(Beginning of DATA LISTING)

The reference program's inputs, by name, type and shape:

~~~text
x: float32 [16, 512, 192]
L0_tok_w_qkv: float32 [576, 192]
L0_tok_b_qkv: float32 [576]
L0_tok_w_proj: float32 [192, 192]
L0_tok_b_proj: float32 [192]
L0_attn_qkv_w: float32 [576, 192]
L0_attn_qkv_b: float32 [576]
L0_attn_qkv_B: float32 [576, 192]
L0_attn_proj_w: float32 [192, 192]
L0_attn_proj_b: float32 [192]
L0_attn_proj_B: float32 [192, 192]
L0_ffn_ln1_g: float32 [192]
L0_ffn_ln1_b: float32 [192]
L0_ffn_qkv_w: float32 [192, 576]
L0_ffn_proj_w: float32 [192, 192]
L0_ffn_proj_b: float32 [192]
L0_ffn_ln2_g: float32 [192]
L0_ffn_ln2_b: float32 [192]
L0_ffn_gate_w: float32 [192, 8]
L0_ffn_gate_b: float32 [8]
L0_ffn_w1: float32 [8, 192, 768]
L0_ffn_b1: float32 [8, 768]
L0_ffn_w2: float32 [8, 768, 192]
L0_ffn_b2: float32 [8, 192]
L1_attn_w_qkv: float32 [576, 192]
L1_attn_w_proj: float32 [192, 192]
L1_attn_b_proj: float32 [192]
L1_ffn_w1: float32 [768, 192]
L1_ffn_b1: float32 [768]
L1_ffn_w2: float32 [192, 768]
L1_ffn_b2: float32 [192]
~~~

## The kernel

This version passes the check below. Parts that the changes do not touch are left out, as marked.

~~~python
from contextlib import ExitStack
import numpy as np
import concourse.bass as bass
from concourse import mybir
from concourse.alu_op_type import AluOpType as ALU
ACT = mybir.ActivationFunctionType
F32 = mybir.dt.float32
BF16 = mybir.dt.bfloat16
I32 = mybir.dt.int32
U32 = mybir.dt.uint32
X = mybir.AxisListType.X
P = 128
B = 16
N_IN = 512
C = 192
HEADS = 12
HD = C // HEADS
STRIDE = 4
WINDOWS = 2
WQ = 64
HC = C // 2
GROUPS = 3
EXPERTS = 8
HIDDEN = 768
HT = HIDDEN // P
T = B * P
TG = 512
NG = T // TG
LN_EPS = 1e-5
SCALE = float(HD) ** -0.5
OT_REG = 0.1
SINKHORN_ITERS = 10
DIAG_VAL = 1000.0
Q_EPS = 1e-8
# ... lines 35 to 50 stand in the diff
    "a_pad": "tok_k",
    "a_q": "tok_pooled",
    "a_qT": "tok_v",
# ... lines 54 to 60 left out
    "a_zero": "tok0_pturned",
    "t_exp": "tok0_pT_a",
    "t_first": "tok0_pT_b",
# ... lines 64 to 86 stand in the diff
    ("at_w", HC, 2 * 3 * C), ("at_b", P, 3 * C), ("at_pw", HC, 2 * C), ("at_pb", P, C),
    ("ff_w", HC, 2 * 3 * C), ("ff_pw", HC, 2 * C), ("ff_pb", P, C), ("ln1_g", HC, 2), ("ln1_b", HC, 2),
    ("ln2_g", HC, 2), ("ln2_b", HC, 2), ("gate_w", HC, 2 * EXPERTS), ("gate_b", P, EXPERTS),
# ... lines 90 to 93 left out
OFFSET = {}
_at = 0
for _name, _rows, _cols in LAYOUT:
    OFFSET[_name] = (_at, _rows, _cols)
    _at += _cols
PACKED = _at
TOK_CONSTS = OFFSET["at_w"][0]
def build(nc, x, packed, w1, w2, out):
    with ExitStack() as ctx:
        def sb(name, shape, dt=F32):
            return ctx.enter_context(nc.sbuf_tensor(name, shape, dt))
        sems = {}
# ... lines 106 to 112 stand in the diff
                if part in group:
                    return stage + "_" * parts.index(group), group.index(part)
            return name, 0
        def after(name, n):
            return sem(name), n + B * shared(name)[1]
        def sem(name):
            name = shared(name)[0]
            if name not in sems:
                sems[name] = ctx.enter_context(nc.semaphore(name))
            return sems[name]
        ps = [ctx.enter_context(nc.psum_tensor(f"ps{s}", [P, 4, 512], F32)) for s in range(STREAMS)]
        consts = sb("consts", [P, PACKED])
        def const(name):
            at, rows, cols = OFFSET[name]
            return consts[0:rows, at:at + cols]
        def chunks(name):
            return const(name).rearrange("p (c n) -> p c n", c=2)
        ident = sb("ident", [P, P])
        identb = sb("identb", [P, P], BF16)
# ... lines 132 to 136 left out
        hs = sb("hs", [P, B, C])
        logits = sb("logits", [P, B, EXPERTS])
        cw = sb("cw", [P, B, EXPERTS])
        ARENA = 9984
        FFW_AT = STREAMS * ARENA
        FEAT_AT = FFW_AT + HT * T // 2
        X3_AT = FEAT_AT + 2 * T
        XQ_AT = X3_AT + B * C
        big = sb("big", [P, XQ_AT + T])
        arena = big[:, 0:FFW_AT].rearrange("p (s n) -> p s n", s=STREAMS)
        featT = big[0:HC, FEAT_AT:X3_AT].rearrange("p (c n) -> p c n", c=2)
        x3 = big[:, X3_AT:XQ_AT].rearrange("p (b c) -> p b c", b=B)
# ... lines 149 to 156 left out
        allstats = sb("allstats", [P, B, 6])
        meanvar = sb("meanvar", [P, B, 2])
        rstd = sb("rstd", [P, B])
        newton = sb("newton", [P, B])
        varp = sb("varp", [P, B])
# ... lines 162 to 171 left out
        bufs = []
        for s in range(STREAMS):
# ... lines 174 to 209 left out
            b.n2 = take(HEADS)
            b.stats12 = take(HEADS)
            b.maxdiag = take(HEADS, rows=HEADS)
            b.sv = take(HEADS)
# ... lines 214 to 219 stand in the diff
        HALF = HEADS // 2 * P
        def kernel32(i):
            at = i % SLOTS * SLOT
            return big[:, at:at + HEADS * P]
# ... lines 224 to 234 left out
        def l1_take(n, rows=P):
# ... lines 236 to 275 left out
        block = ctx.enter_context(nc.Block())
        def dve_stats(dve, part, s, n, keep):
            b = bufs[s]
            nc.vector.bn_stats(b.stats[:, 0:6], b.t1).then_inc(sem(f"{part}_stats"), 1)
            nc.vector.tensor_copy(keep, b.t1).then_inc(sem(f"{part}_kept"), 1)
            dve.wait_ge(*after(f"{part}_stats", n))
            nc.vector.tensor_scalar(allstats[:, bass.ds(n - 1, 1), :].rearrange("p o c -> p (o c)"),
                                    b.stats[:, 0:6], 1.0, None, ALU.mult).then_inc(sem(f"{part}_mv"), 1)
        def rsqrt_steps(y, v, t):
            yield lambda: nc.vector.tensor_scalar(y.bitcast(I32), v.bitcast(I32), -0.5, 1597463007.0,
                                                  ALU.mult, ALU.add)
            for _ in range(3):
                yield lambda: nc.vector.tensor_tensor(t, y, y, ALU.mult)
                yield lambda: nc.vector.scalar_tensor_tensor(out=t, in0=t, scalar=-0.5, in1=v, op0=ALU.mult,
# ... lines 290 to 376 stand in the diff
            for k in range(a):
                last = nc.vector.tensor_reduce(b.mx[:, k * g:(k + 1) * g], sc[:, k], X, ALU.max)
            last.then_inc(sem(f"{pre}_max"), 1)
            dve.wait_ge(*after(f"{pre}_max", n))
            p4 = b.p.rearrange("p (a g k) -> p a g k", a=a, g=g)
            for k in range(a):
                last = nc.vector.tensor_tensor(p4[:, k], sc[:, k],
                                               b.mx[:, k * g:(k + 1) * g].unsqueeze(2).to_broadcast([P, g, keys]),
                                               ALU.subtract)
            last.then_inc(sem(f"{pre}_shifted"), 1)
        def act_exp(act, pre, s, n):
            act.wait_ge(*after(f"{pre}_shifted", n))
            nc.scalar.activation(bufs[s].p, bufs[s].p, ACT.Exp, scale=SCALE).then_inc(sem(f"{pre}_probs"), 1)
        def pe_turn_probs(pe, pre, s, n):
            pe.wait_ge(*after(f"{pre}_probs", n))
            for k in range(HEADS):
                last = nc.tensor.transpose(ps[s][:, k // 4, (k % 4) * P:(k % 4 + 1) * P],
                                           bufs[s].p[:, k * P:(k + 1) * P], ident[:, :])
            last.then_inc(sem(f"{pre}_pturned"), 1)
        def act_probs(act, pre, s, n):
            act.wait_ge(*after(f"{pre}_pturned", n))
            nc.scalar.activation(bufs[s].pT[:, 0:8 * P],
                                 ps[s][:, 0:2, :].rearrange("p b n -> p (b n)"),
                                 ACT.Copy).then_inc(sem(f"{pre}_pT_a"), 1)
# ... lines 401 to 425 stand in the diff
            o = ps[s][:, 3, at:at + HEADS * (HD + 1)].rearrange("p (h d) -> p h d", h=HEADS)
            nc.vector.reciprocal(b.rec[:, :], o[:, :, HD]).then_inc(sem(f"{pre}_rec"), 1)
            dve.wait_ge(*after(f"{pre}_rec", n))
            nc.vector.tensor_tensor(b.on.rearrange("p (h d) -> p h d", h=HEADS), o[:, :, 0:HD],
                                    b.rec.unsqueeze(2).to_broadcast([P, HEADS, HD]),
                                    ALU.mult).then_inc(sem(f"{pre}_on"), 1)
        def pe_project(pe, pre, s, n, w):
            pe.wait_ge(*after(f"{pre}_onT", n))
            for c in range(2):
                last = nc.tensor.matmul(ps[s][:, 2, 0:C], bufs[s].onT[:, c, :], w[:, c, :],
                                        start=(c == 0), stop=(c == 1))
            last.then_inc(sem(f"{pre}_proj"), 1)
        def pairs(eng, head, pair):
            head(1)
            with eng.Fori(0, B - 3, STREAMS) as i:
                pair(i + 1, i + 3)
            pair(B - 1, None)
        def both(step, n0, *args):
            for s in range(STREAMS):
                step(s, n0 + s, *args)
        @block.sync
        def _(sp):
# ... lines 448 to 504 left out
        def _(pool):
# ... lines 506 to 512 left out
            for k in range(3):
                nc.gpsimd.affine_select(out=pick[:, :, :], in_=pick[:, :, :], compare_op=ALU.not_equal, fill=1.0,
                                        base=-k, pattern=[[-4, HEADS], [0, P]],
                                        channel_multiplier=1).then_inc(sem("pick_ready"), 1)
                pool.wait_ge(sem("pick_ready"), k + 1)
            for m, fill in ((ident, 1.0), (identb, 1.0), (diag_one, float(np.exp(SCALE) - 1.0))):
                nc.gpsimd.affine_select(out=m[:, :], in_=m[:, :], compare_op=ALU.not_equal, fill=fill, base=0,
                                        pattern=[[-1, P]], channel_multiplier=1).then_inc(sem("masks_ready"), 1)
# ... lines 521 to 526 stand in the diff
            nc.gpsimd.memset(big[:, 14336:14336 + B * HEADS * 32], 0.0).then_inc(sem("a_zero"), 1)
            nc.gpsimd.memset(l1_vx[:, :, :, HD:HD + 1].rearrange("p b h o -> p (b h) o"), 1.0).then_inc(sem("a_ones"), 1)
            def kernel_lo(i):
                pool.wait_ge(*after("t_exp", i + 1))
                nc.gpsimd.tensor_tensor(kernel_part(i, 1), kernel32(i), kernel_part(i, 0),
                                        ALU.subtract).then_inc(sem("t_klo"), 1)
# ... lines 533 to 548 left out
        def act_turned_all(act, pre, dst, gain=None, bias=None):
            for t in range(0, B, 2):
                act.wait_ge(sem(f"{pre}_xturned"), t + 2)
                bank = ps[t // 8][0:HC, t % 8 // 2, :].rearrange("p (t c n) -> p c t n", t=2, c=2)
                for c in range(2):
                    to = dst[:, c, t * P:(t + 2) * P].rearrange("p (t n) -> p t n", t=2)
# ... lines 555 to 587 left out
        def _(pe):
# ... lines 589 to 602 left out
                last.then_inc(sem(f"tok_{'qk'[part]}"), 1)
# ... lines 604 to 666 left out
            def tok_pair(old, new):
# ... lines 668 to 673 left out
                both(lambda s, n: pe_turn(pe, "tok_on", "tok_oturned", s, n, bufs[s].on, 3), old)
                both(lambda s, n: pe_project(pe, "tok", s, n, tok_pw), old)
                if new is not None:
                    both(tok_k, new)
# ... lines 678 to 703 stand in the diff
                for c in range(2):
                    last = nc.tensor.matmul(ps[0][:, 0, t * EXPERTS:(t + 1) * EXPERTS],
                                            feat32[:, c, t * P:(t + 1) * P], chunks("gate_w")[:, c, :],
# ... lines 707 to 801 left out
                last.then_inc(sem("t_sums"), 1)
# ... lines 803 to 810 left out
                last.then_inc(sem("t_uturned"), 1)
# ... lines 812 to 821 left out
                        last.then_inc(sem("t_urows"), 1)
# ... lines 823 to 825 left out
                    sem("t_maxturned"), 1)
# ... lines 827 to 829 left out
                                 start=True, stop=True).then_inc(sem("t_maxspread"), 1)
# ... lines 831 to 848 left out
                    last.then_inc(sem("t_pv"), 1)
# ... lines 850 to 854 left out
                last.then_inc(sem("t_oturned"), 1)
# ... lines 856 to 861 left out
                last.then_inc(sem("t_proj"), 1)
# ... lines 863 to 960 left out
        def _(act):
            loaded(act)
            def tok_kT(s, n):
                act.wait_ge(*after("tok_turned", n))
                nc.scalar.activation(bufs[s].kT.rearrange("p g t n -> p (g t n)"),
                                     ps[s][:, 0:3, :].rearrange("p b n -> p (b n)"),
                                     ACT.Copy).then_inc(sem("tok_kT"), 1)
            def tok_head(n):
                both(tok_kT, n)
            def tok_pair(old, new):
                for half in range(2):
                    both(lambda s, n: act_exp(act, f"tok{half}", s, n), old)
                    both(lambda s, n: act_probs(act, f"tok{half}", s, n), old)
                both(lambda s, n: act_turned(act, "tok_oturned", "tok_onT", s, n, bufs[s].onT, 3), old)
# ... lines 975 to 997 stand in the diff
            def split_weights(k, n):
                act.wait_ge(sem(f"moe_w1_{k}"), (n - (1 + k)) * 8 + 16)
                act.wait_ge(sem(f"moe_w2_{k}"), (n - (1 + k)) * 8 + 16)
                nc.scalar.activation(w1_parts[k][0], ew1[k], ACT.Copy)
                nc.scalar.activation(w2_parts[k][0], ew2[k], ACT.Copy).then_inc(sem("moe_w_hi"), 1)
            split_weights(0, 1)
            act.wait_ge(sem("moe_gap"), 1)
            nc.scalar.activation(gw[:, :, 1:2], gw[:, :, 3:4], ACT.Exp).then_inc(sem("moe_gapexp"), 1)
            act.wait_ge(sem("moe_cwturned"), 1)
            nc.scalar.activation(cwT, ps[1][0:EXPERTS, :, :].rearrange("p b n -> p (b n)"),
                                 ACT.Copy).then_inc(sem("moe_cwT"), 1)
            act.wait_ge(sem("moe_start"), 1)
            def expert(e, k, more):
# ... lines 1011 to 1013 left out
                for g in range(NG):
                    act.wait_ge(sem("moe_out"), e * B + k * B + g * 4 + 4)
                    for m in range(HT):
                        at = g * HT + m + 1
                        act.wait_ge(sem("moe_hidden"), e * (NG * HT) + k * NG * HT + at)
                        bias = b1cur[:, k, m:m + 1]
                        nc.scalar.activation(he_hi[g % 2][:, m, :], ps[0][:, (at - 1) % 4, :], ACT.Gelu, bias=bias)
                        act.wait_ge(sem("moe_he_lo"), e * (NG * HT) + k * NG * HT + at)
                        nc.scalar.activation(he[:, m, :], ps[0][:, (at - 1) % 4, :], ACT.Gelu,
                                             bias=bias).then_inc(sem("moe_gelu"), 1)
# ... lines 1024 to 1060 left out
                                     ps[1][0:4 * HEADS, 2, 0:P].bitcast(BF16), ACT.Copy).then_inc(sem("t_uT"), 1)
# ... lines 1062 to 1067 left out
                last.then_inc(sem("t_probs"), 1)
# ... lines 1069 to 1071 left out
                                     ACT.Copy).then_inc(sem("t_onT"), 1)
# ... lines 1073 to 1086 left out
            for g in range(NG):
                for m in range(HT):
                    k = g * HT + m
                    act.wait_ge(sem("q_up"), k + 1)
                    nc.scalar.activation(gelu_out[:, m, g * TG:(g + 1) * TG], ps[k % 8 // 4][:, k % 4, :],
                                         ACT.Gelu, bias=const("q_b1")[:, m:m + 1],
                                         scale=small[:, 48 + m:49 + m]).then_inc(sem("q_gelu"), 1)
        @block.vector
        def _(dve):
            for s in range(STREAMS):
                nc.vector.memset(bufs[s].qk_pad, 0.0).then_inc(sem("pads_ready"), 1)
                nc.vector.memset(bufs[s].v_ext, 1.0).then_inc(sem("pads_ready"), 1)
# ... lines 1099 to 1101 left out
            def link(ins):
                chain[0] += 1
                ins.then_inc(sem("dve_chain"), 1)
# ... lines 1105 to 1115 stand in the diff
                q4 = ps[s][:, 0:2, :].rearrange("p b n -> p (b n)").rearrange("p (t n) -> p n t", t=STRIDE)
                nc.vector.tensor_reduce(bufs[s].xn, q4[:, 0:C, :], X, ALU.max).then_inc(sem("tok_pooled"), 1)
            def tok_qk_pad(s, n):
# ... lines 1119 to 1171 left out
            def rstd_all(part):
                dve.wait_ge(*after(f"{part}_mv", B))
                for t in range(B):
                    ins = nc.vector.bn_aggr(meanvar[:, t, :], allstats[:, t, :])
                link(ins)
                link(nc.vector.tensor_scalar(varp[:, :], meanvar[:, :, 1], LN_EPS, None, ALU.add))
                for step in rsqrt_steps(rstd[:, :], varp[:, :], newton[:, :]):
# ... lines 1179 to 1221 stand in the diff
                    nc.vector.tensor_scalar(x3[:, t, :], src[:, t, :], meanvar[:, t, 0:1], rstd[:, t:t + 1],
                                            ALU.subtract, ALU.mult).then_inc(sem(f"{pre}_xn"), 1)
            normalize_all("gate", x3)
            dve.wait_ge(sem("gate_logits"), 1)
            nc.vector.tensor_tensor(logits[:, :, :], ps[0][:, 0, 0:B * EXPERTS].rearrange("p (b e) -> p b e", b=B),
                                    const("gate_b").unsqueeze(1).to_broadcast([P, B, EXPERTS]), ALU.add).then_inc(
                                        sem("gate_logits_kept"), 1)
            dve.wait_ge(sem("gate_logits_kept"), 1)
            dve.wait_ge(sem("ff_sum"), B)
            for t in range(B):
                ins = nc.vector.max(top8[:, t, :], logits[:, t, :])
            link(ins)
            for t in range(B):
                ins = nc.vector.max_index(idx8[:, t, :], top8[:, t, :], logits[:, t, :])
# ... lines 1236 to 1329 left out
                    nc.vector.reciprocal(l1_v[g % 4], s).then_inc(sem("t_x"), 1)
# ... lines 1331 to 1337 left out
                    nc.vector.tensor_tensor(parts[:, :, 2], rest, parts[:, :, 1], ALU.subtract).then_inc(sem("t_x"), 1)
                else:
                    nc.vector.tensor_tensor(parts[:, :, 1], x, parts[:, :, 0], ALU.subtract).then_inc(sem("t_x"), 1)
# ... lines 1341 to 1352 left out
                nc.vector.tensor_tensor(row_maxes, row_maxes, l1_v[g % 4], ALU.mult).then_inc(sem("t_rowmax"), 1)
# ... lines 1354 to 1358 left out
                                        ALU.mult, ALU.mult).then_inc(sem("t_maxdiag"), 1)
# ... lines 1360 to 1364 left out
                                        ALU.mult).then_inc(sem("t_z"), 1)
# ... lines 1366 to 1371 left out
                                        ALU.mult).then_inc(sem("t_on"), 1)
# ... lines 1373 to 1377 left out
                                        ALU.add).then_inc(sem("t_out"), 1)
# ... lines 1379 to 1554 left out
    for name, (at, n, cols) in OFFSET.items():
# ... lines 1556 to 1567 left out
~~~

(End of DATA LISTING)

_TASK_:
Using the records above, report each line that contains the word "from" by copying it.

_EXERCISE RESULT_:
from contextlib import ExitStack
from concourse import mybir
from concourse.alu_op_type import AluOpType as ALU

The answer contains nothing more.